PROBLEM STATEMENT: Given the listing that follows, report all lines in which the string "little" occurs.

--- START ---

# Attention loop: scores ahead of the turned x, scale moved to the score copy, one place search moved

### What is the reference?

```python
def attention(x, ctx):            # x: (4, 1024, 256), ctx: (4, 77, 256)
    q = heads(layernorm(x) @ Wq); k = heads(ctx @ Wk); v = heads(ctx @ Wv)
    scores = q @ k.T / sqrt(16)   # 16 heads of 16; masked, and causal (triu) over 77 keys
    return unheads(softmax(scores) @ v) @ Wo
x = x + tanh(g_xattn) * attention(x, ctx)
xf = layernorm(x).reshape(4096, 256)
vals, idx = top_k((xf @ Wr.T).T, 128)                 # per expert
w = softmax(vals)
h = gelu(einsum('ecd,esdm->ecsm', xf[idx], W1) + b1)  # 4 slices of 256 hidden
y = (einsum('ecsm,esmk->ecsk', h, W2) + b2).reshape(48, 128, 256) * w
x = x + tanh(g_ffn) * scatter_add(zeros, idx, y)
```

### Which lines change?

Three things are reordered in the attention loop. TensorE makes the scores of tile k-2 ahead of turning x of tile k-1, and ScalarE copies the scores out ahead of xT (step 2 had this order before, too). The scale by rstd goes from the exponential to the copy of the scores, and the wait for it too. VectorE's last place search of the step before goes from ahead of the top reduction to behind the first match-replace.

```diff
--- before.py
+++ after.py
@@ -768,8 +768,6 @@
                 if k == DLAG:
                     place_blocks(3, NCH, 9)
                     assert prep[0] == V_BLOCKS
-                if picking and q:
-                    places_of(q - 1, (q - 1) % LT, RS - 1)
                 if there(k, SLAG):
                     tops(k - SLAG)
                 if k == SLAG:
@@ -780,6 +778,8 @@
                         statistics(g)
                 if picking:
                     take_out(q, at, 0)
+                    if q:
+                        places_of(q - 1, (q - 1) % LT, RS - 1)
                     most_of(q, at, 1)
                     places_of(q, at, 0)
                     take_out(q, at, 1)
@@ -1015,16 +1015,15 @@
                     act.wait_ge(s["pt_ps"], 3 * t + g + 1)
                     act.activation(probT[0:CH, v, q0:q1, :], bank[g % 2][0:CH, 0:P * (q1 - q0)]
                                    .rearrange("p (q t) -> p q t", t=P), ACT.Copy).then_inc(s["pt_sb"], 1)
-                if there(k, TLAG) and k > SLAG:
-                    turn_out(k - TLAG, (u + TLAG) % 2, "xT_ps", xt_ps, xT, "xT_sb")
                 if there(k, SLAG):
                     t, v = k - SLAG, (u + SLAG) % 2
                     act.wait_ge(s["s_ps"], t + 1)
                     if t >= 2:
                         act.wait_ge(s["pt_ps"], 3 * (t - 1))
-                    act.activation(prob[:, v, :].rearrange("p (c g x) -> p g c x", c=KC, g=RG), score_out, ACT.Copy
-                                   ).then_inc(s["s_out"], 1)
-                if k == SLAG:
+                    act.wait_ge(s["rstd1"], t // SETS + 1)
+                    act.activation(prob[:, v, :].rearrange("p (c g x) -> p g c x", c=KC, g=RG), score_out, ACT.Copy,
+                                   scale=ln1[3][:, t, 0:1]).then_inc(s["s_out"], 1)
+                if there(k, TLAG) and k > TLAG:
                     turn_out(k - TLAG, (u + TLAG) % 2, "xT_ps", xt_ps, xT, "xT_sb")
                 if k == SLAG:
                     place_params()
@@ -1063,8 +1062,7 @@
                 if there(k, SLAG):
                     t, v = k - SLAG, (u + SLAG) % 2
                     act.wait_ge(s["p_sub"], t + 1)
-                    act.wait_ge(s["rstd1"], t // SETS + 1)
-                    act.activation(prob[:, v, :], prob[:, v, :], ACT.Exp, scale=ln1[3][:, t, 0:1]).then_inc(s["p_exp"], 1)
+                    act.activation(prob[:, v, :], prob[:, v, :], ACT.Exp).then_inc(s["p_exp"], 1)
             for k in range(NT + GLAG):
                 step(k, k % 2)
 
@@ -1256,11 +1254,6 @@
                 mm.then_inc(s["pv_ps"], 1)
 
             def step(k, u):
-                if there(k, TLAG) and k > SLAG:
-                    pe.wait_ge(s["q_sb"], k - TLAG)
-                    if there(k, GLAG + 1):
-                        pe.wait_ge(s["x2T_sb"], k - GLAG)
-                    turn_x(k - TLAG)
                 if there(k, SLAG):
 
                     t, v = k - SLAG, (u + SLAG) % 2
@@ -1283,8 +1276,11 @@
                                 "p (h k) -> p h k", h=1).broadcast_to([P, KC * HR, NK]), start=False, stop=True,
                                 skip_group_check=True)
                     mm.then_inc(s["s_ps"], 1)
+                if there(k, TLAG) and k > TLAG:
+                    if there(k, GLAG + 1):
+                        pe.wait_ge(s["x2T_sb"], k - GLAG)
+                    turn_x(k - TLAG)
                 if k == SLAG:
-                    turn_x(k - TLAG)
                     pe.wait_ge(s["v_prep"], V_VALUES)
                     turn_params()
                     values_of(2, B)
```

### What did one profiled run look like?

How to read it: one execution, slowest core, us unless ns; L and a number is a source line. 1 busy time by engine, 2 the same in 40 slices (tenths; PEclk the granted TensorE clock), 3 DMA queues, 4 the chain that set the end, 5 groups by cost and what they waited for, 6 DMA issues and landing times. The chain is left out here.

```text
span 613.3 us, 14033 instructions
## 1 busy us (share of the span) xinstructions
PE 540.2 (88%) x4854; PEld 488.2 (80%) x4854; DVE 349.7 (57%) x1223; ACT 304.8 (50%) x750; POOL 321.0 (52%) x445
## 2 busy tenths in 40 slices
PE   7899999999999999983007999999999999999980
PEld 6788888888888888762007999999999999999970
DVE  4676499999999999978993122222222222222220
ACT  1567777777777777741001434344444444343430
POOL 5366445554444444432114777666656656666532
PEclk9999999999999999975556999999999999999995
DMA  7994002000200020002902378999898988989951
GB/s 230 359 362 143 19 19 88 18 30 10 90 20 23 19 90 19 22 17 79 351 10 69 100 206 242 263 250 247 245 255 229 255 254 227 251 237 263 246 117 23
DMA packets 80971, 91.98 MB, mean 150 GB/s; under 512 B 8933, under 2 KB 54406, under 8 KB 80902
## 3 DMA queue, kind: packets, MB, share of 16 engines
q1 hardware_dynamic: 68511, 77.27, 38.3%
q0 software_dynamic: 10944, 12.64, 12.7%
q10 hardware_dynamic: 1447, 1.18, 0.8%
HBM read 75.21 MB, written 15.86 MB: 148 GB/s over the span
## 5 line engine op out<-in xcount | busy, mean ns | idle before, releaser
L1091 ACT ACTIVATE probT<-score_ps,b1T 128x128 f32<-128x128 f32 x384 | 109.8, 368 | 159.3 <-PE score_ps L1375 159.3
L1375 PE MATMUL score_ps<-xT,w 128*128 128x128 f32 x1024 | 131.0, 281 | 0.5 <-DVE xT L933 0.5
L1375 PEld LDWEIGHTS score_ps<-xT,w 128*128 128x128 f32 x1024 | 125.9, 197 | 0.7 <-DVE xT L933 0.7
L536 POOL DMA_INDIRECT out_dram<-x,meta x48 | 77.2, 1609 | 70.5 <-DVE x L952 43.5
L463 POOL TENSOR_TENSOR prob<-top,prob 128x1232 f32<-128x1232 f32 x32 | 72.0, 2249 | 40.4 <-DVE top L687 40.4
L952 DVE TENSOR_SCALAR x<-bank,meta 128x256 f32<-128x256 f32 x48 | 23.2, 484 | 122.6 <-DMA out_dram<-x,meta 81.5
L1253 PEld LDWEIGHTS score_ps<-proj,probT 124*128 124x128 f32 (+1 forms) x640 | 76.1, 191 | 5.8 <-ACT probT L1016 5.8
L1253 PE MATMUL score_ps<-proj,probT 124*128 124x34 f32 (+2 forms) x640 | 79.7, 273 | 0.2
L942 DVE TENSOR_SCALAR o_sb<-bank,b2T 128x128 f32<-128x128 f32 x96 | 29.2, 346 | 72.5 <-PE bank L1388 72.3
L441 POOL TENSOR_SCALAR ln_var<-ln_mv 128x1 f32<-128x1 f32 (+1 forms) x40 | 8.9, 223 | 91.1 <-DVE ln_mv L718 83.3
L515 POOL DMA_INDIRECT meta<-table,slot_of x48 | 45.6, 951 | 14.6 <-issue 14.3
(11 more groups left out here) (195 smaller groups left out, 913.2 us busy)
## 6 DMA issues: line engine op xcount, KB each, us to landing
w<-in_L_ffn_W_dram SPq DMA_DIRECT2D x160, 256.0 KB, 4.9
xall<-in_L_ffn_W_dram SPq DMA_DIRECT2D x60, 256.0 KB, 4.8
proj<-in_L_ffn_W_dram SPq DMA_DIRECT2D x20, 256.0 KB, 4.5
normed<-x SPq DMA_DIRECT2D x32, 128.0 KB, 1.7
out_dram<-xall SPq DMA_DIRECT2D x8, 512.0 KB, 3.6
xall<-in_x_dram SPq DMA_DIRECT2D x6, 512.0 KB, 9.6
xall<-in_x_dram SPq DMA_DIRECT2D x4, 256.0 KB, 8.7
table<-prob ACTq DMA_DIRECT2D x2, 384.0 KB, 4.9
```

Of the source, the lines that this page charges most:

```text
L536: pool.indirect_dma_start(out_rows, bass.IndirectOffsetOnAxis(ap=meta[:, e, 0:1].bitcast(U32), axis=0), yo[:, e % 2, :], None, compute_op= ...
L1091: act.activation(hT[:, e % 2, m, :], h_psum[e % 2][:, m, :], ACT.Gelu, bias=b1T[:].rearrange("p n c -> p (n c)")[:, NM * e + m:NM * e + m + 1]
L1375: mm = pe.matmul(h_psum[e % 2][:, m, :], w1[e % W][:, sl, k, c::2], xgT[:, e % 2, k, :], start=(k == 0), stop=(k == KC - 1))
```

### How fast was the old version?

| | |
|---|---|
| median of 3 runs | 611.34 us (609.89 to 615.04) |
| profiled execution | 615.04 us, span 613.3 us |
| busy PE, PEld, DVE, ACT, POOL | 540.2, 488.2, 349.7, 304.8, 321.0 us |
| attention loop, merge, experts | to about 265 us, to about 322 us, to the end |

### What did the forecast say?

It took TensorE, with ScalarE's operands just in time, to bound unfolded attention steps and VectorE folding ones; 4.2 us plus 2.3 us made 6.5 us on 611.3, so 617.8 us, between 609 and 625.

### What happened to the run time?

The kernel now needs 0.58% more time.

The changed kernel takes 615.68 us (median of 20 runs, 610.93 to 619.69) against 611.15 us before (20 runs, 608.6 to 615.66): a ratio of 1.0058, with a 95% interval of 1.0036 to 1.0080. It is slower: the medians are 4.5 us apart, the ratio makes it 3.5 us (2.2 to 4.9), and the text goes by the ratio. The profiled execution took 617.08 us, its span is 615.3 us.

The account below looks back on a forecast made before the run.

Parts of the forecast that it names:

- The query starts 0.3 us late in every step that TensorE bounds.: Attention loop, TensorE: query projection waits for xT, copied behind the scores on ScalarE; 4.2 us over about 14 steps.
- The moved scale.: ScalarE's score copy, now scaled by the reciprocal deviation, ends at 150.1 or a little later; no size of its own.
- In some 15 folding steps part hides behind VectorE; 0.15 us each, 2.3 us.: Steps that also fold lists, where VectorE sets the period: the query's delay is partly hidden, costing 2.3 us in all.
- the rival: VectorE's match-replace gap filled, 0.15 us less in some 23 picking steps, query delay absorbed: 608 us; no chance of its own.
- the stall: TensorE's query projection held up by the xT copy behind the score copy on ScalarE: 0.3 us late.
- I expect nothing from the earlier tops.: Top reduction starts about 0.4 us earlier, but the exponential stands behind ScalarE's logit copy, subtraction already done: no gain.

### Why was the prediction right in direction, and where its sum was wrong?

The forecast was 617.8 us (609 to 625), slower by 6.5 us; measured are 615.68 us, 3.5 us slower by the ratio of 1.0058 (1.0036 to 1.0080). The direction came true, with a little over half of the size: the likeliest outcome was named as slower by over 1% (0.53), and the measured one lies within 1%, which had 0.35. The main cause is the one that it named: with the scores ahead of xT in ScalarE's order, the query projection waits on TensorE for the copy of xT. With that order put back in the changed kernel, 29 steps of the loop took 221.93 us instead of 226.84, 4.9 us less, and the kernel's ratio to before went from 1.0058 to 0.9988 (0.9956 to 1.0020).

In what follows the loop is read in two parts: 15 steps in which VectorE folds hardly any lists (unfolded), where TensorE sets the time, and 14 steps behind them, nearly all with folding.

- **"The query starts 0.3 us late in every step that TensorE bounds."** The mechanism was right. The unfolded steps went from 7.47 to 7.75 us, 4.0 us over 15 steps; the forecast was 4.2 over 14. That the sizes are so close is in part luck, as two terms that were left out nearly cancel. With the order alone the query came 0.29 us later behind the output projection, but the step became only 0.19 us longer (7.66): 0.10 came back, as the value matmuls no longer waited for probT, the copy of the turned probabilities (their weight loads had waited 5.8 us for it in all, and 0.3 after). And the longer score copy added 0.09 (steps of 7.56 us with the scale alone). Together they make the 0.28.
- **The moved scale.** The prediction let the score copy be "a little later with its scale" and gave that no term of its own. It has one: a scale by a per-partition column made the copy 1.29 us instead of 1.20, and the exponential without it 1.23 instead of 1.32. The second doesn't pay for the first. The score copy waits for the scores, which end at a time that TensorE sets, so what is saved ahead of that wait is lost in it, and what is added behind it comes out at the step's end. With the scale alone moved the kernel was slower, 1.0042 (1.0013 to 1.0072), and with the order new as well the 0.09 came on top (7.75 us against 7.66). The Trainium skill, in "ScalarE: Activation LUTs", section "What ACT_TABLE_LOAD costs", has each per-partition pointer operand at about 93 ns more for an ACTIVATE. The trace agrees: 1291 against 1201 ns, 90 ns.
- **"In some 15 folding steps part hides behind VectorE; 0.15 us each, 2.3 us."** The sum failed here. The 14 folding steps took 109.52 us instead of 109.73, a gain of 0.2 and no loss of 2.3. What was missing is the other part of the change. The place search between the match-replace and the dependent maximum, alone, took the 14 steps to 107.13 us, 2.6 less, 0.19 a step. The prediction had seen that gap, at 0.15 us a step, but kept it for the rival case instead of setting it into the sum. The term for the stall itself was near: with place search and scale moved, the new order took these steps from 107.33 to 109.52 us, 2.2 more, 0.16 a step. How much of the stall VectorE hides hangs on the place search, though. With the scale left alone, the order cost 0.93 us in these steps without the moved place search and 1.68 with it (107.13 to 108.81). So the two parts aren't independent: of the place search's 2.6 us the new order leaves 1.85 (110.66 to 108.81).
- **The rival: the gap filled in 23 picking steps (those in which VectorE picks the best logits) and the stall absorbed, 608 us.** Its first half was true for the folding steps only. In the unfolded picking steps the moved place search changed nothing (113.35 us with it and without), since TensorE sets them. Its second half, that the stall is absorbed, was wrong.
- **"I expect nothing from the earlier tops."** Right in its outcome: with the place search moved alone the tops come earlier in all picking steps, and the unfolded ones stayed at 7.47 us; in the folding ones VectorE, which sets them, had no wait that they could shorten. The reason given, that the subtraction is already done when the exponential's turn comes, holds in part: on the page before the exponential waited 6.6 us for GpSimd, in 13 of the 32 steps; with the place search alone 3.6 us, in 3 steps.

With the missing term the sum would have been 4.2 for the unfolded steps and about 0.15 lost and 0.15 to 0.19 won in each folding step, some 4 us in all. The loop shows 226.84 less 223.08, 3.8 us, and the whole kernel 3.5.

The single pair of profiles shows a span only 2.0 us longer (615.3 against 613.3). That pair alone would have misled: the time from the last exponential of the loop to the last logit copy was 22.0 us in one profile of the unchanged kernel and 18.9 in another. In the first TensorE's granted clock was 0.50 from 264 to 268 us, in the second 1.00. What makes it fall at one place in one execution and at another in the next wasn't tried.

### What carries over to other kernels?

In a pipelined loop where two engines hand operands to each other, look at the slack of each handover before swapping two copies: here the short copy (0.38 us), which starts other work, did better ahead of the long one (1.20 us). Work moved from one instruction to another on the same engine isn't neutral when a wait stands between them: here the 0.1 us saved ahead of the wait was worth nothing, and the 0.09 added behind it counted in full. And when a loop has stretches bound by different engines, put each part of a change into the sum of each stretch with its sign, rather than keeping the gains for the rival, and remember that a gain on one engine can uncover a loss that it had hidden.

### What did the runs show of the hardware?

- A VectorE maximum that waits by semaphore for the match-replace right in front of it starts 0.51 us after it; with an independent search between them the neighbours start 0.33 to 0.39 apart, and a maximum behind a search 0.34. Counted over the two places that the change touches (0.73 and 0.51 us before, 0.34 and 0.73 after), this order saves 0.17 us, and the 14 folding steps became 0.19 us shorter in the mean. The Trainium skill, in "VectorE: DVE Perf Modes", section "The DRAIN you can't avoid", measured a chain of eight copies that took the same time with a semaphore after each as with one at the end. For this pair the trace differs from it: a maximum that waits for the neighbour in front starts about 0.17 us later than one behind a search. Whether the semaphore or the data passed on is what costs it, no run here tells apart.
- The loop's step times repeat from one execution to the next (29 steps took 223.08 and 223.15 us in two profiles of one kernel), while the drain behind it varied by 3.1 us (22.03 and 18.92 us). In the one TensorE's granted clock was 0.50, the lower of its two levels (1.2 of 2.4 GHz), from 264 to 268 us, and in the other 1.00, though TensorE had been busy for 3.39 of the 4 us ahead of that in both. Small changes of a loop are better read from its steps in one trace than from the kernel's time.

--- END ---

ANSWER SPACE:
- The moved scale.: ScalarE's score copy, now scaled by the reciprocal deviation, ends at 150.1 or a little later; no size of its own.
The forecast was 617.8 us (609 to 625), slower by 6.5 us; measured are 615.68 us, 3.5 us slower by the ratio of 1.0058 (1.0036 to 1.0080). The direction came true, with a little over half of the size: the likeliest outcome was named as slower by over 1% (0.53), and the measured one lies within 1%, which had 0.35. The main cause is the one that it named: with the scores ahead of xT in ScalarE's order, the query projection waits on TensorE for the copy of xT. With that order put back in the changed kernel, 29 steps of the loop took 221.93 us instead of 226.84, 4.9 us less, and the kernel's ratio to before went from 1.0058 to 0.9988 (0.9956 to 1.0020).
- **The moved scale.** The prediction let the score copy be "a little later with its scale" and gave that no term of its own. It has one: a scale by a per-partition column made the copy 1.29 us instead of 1.20, and the exponential without it 1.23 instead of 1.32. The second doesn't pay for the first. The score copy waits for the scores, which end at a time that TensorE sets, so what is saved ahead of that wait is lost in it, and what is added behind it comes out at the step's end. With the scale alone moved the kernel was slower, 1.0042 (1.0013 to 1.0072), and with the order new as well the 0.09 came on top (7.75 us against 7.66). The Trainium skill, in "ScalarE: Activation LUTs", section "What ACT_TABLE_LOAD costs", has each per-partition pointer operand at about 93 ns more for an ACTIVATE. The trace agrees: 1291 against 1201 ns, 90 ns.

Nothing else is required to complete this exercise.